01.10.1870 Харьков, Харьковская, Украина
Лично я в течение моего пребывания в университете был настолько увлечен заботой о саморазвитии, что так называемой повседневной политикой занимался весьма слабо. Меня интересовали общие теоретические вопросы, и в них я шел весьма далеко, склоняясь, как я уже сказал, к учениям так называемого "критического социализма" Прудона. Это социализм не боевой, он ждет изменений в общественном строе не от насильственного переворота, а от медленного изменения самих нравственных понятий людей, от развития человеческой солидарности или от того, что Прудон называл взаимностью (mutualité). Я настолько проникся этими мыслями, что, желая дать им внешнее выражение, заказал себе в Карлсбаде печать, на которой выгравированы были три дорогих мне принципа: свобода, равенство, взаимность. Но моя заботливая мать отобрала эту печать, которою я в моем юношеском энтузиазме вздумал было скреплять мои письма. И, разумеется, к лучшему, а то, пожалуй, возникло бы дело о студенте Ковалевском, его печати и ряде скомпрометированных им лиц. Трудно ведь было допустить, что за этой печатью ничего не скрывается, кроме чисто теоретических пристрастий.

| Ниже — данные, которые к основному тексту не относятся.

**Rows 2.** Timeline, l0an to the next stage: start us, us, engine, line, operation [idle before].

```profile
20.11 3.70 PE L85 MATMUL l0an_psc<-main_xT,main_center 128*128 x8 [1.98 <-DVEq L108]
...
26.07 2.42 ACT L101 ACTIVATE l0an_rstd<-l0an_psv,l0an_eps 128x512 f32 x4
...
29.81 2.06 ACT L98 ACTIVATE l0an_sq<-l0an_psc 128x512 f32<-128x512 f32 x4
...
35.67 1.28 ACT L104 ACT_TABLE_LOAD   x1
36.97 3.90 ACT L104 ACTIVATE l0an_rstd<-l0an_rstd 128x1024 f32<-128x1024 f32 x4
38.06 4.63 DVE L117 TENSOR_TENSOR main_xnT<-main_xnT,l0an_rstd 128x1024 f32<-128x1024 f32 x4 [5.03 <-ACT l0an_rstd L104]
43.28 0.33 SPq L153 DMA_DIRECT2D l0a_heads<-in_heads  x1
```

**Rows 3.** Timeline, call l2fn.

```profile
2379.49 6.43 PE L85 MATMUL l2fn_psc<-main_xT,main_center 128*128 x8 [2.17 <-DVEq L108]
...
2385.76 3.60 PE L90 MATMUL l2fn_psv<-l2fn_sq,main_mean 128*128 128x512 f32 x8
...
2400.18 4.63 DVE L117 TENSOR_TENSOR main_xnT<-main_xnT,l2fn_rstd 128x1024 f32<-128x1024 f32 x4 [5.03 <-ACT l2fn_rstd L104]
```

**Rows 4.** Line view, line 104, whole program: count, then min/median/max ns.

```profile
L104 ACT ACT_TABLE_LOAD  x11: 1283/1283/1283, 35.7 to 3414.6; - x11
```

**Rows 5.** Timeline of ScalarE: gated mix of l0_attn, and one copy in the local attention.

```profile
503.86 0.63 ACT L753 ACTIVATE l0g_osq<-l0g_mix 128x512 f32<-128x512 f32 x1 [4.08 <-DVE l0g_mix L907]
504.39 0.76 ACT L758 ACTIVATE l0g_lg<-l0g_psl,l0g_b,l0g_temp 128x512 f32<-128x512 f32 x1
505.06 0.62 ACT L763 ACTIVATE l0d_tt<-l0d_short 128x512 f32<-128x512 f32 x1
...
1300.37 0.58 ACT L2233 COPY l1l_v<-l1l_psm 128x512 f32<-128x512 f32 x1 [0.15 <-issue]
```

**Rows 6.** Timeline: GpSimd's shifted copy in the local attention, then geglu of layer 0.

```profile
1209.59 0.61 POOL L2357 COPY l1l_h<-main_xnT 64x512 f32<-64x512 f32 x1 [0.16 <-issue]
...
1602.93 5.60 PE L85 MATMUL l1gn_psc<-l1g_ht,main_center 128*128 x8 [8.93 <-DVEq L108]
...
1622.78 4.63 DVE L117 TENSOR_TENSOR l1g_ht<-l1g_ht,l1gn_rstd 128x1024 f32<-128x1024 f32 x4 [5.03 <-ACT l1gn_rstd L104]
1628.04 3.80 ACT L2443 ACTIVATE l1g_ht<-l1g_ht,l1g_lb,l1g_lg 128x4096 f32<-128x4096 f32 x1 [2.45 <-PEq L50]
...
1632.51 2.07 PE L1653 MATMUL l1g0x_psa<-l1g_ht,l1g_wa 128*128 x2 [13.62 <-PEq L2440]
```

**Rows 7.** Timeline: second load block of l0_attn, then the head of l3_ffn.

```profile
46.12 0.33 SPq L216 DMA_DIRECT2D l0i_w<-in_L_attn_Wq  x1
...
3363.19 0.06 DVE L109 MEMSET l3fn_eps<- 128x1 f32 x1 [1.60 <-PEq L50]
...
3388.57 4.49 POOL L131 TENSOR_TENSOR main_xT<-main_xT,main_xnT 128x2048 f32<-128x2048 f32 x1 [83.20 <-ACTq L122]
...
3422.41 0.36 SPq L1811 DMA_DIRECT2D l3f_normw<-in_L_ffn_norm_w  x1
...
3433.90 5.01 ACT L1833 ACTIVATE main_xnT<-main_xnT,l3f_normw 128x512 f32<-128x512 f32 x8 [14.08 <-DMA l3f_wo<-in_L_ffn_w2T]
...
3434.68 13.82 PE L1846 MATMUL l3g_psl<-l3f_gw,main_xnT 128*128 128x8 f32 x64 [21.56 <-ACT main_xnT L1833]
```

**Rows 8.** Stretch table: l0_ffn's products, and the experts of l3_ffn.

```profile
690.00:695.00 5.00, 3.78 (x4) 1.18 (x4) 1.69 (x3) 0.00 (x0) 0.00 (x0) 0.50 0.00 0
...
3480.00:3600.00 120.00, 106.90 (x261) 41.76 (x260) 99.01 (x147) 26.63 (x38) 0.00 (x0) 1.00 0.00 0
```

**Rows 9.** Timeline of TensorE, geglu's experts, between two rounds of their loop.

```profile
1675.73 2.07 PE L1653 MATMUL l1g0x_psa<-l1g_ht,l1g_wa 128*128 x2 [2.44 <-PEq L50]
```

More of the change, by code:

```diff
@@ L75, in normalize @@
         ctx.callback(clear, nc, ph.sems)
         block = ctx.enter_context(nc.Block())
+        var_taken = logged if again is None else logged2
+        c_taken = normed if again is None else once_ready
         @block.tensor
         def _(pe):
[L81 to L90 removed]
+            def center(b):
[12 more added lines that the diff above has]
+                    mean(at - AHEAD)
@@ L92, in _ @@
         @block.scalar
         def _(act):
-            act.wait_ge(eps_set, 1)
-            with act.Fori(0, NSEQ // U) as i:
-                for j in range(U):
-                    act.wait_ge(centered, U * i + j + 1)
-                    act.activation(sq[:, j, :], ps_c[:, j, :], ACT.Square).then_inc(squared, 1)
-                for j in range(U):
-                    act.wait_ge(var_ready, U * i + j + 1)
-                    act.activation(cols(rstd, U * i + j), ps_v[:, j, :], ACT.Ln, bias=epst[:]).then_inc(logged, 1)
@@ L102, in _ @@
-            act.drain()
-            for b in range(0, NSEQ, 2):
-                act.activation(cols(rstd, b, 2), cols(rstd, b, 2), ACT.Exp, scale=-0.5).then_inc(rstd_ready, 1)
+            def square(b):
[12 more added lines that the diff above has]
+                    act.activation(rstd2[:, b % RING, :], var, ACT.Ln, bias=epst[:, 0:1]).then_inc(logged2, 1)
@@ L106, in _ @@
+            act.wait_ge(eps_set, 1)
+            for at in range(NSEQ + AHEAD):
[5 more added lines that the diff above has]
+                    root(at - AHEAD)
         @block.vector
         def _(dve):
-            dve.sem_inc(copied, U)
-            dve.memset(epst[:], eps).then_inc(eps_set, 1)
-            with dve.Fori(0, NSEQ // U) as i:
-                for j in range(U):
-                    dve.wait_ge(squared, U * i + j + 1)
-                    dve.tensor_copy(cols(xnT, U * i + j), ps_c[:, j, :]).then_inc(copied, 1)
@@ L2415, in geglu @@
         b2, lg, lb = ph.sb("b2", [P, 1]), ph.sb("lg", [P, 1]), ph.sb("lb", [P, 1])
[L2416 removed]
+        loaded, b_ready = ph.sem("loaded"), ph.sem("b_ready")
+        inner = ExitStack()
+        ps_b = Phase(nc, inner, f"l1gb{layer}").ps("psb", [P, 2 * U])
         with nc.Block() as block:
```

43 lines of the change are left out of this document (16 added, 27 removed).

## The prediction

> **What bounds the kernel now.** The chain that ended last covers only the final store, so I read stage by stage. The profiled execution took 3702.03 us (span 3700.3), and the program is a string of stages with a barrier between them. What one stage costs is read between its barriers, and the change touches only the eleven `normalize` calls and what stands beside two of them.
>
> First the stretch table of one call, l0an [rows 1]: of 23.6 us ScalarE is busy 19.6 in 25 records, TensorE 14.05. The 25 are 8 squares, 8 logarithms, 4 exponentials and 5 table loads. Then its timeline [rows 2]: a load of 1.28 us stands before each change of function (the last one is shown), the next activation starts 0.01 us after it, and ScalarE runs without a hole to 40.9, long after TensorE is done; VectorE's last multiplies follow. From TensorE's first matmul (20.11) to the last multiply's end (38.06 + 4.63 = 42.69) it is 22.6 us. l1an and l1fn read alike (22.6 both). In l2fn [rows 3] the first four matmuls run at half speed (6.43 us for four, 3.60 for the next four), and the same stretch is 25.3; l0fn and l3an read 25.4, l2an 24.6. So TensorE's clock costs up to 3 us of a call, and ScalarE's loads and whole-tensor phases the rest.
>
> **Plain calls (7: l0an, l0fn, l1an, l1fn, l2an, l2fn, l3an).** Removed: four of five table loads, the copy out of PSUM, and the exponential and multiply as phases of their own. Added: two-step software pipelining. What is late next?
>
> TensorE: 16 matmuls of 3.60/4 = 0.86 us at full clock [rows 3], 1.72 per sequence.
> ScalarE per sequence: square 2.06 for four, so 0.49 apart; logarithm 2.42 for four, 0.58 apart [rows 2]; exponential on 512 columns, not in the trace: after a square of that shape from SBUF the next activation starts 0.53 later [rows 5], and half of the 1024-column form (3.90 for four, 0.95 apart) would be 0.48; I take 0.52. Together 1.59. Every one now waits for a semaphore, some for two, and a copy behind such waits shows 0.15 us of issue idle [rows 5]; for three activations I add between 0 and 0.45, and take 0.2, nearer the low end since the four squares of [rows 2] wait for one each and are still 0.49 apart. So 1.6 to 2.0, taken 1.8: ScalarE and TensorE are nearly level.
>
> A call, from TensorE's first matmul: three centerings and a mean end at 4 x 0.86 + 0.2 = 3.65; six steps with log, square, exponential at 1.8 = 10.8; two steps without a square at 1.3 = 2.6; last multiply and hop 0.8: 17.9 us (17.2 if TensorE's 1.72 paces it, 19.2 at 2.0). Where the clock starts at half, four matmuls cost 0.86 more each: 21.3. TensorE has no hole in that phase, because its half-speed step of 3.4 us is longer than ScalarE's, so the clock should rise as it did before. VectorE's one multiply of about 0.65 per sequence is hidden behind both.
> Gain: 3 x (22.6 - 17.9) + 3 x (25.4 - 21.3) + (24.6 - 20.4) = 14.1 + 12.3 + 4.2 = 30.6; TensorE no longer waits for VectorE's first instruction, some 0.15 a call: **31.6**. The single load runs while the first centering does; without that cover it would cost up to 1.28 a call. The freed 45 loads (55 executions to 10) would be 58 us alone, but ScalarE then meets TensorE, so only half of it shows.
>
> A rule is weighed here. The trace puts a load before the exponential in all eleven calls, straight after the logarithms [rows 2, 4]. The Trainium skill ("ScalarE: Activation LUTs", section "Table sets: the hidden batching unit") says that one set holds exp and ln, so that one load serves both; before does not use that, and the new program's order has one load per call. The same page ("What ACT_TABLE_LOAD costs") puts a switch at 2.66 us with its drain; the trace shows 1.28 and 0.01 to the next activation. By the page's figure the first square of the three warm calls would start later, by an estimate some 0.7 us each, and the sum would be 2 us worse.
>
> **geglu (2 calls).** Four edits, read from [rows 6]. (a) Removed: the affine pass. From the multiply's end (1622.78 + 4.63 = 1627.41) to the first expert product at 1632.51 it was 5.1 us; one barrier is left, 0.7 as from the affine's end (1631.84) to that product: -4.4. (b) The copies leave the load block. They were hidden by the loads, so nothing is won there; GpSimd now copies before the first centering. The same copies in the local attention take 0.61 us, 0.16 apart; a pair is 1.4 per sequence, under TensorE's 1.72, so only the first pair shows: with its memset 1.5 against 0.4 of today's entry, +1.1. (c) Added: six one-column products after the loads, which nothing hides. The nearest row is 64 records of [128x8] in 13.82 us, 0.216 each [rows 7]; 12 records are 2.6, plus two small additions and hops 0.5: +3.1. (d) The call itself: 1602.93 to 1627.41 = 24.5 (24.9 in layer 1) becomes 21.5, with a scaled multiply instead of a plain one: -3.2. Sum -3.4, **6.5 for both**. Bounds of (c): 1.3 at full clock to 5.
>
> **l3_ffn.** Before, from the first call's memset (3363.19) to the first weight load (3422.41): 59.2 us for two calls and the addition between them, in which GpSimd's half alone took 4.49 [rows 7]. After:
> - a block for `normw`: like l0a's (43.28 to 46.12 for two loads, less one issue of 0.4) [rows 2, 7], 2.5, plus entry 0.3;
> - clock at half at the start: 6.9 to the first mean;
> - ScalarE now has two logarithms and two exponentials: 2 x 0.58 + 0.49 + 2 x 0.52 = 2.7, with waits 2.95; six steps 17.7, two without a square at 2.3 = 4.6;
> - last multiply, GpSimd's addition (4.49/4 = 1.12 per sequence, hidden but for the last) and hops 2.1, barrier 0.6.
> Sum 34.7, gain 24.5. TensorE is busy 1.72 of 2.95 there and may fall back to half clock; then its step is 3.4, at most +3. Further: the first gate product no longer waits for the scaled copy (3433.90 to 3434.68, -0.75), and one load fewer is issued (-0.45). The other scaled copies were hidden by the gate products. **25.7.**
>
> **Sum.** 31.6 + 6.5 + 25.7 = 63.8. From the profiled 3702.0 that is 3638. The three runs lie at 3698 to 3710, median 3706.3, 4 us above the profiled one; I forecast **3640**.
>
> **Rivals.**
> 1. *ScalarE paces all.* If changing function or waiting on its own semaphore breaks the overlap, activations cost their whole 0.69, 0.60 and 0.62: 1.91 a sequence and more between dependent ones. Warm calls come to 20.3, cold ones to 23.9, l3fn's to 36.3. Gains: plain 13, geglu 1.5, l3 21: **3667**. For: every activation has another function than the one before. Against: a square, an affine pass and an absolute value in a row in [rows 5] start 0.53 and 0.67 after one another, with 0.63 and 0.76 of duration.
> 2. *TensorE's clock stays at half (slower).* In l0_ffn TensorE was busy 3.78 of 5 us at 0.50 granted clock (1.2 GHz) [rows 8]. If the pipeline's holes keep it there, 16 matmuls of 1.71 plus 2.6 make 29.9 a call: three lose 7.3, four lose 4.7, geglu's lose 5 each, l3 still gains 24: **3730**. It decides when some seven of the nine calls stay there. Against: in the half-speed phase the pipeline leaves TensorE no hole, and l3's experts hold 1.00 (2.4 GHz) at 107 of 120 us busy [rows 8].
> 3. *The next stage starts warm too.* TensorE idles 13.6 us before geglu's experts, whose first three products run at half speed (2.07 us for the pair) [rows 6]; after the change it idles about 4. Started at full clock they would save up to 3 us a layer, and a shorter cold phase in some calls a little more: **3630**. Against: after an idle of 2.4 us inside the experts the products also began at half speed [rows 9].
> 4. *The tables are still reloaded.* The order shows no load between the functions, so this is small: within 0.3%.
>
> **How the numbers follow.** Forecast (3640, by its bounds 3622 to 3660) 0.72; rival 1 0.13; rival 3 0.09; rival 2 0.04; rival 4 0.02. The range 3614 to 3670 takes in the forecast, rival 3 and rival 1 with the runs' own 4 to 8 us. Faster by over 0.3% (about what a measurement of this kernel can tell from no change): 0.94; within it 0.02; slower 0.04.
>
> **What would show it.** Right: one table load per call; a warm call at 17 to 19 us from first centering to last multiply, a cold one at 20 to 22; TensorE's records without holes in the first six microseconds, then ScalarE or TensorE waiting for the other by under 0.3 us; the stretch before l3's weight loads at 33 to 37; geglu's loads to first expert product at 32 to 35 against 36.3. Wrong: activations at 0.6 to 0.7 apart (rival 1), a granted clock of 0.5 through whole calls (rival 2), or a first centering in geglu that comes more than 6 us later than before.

Последние два года моего пребывания в университете прошли в усиленной работе. Под влиянием Каченовского, я уже на 18-м году жизни более или менее остановился на выборе специальности. Я стал серьезно заниматься государственным правом европейских держав. Каченовский склонял меня, правда, в сторону международного права, но оно казалось мне еще настолько висящим в воздухе, так мало обособившимся от общечеловеческой нравственности и вылившимся в общеобязательные нормы, что мне хотелось сосредоточиться на изучении чего-нибудь более положительного. Меня интересовала тогда, как и теперь, тесная зависимость между ростом государственных учреждений и изменениями общественного уклада, в свою очередь вызванными эволюцией экономических порядков. История учреждений и история общественности — таковы были наиболее притягивавшие меня темы.
Я прочел довольно много книг, преимущественно на иностранных языках, по истории английского и французского государственного права, а также по вопросам народного представительства. Рассуждения Милля на этот счет, книги Токвиля о "демократии в Америке" и его же "Старый порядок и революция" были в числе моих любимейших сочинений. Я прочел и книгу Чичерина "О народном представительстве", но она мало удовлетворила меня. Англичанин Кокс и француз Батби, которыми Каченовский немало пользовался в своем курсе, также прочитаны были мною с большим вниманием. Каченовский не переставал давать мне книги из своей библиотеки, но она не была особенно богата по вопросам государственного права; зато университетская, в которую сочинения выписывались непосредственно из-за границы, по рекомендации профессоров и, по-видимому, минуя цензуру, заключала в себе более, чем достаточно материала для первоклассного ознакомления с европейскими порядками. Книги позволялось брать на дом; библиотекарь Балясный, родственник Каченовского и которого я часто встречал на его пятницах, с большой обязательностью разыскивал для меня все новую и новую умственную пищу. Частые свидания с дорогим учителем и у него на дому, и во время прогулок по окрестностям счастливо направляли мой выбор, ставили передо мной все новые и новые темы и указывали средства удовлетворить моей любознательности. В провинциальном университете нет той беготни по лекциям, от которой страдают столичные профессора. Каченовский не имел других обязательных занятий, кроме читаемого им в университете курса.